**Records shown**
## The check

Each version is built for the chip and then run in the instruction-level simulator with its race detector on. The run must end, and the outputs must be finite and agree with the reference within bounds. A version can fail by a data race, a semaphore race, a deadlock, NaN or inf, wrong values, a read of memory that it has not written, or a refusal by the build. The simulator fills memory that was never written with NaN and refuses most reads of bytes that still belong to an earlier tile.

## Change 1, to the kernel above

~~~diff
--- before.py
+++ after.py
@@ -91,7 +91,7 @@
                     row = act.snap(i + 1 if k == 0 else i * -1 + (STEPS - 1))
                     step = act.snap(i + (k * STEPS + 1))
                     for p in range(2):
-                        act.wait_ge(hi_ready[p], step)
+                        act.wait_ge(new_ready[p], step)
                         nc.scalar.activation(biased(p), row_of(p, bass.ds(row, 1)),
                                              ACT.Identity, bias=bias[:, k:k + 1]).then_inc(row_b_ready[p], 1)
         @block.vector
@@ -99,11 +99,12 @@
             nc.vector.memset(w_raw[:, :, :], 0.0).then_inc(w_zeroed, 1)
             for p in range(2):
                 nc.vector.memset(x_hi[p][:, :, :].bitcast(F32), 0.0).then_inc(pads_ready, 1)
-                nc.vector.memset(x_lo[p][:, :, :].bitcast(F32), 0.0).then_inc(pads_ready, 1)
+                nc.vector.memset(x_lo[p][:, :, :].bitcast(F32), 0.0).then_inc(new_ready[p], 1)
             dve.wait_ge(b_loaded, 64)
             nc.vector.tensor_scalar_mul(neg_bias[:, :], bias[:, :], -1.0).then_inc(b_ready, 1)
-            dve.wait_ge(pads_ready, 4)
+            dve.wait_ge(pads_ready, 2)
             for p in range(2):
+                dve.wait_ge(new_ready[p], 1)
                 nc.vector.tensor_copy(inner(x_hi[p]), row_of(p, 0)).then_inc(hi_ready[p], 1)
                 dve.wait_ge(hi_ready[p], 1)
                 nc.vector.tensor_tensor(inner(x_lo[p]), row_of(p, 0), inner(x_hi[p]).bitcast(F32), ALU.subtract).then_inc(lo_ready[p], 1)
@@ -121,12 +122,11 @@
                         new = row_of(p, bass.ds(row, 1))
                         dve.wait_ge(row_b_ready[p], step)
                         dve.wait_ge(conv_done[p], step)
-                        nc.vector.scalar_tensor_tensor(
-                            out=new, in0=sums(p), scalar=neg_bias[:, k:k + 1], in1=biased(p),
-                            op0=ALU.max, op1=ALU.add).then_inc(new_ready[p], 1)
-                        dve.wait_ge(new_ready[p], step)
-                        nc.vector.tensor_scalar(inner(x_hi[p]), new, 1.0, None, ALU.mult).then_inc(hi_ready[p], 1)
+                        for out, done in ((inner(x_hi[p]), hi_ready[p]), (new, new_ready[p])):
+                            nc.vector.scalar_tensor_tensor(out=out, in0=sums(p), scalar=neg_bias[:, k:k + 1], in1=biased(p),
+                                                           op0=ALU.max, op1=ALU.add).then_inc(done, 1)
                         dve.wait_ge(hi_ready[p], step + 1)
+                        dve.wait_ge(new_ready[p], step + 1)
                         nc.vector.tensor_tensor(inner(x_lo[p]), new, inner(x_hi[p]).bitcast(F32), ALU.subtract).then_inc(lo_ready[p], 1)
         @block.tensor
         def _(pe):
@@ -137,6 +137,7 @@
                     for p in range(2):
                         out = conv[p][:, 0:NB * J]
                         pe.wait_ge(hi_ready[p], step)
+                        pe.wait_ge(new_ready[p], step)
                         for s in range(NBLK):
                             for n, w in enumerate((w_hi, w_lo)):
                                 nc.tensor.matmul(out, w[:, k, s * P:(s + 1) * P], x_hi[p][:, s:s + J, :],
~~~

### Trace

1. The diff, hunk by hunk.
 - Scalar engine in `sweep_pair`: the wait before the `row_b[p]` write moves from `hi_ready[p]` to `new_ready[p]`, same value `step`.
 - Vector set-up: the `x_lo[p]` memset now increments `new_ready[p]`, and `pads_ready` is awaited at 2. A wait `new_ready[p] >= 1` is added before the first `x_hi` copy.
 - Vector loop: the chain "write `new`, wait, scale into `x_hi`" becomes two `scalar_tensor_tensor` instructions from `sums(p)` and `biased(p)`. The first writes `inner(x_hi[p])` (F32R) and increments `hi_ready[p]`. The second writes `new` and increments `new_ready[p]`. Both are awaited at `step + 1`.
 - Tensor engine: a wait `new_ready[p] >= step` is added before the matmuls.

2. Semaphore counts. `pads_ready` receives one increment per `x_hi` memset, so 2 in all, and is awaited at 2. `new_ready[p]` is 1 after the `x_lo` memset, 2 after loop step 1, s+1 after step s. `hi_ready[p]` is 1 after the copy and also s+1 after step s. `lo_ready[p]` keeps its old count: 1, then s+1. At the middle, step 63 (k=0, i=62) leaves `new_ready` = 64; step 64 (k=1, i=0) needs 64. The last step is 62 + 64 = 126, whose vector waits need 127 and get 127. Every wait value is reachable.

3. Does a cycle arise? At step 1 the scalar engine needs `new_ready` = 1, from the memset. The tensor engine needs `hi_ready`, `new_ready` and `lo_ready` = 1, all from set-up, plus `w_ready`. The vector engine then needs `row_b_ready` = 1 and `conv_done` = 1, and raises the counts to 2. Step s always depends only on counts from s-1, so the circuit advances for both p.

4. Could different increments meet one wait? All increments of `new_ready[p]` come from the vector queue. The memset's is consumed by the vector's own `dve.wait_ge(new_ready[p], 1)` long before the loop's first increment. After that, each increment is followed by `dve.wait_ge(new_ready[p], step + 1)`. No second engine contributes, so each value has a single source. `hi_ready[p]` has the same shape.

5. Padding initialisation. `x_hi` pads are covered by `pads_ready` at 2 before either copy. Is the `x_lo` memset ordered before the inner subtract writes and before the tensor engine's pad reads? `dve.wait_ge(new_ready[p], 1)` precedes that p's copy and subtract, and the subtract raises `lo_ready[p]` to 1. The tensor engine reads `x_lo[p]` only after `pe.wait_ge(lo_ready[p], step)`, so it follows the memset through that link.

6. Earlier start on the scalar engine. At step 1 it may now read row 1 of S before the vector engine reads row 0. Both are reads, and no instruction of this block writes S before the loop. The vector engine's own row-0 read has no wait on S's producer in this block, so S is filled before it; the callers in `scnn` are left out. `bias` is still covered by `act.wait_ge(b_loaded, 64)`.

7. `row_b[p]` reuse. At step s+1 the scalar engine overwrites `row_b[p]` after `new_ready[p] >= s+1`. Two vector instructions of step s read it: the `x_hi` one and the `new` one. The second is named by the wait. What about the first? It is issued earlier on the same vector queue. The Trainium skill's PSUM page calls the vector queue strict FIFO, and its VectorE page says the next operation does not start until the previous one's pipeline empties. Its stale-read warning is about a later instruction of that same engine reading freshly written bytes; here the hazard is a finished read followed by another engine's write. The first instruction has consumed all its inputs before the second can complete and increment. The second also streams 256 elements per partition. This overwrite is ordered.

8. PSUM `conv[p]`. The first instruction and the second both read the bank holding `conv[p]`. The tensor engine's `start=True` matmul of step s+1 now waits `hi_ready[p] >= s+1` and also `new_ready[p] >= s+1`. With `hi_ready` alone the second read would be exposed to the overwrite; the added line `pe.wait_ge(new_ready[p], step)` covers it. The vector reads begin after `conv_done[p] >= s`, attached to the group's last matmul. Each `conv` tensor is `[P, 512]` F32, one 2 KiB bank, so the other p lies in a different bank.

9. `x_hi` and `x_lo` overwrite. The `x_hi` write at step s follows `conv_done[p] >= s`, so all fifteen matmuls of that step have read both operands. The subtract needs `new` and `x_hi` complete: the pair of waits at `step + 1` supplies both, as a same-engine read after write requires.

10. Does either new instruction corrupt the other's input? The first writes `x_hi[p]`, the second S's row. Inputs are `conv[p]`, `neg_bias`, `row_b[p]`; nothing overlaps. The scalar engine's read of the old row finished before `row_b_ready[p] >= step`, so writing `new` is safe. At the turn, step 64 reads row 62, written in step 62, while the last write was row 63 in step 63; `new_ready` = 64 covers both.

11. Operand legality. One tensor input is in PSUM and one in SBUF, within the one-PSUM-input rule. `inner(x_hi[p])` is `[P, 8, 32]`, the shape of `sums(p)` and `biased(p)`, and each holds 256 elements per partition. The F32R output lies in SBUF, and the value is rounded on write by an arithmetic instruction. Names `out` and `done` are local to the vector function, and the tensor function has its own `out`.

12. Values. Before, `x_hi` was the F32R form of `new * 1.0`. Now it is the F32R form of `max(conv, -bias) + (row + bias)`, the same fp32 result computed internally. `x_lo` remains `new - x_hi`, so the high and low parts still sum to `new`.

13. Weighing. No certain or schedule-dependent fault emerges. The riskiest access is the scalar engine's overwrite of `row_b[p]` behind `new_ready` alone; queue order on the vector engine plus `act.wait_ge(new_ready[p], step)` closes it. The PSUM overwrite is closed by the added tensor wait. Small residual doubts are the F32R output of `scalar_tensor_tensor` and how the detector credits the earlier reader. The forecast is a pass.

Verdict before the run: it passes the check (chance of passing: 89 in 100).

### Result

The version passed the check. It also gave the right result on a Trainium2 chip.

**Your objective**
Where a line of the data contains the string "chip", include it in a count, and state that count alone.

**Result of this exercise**
2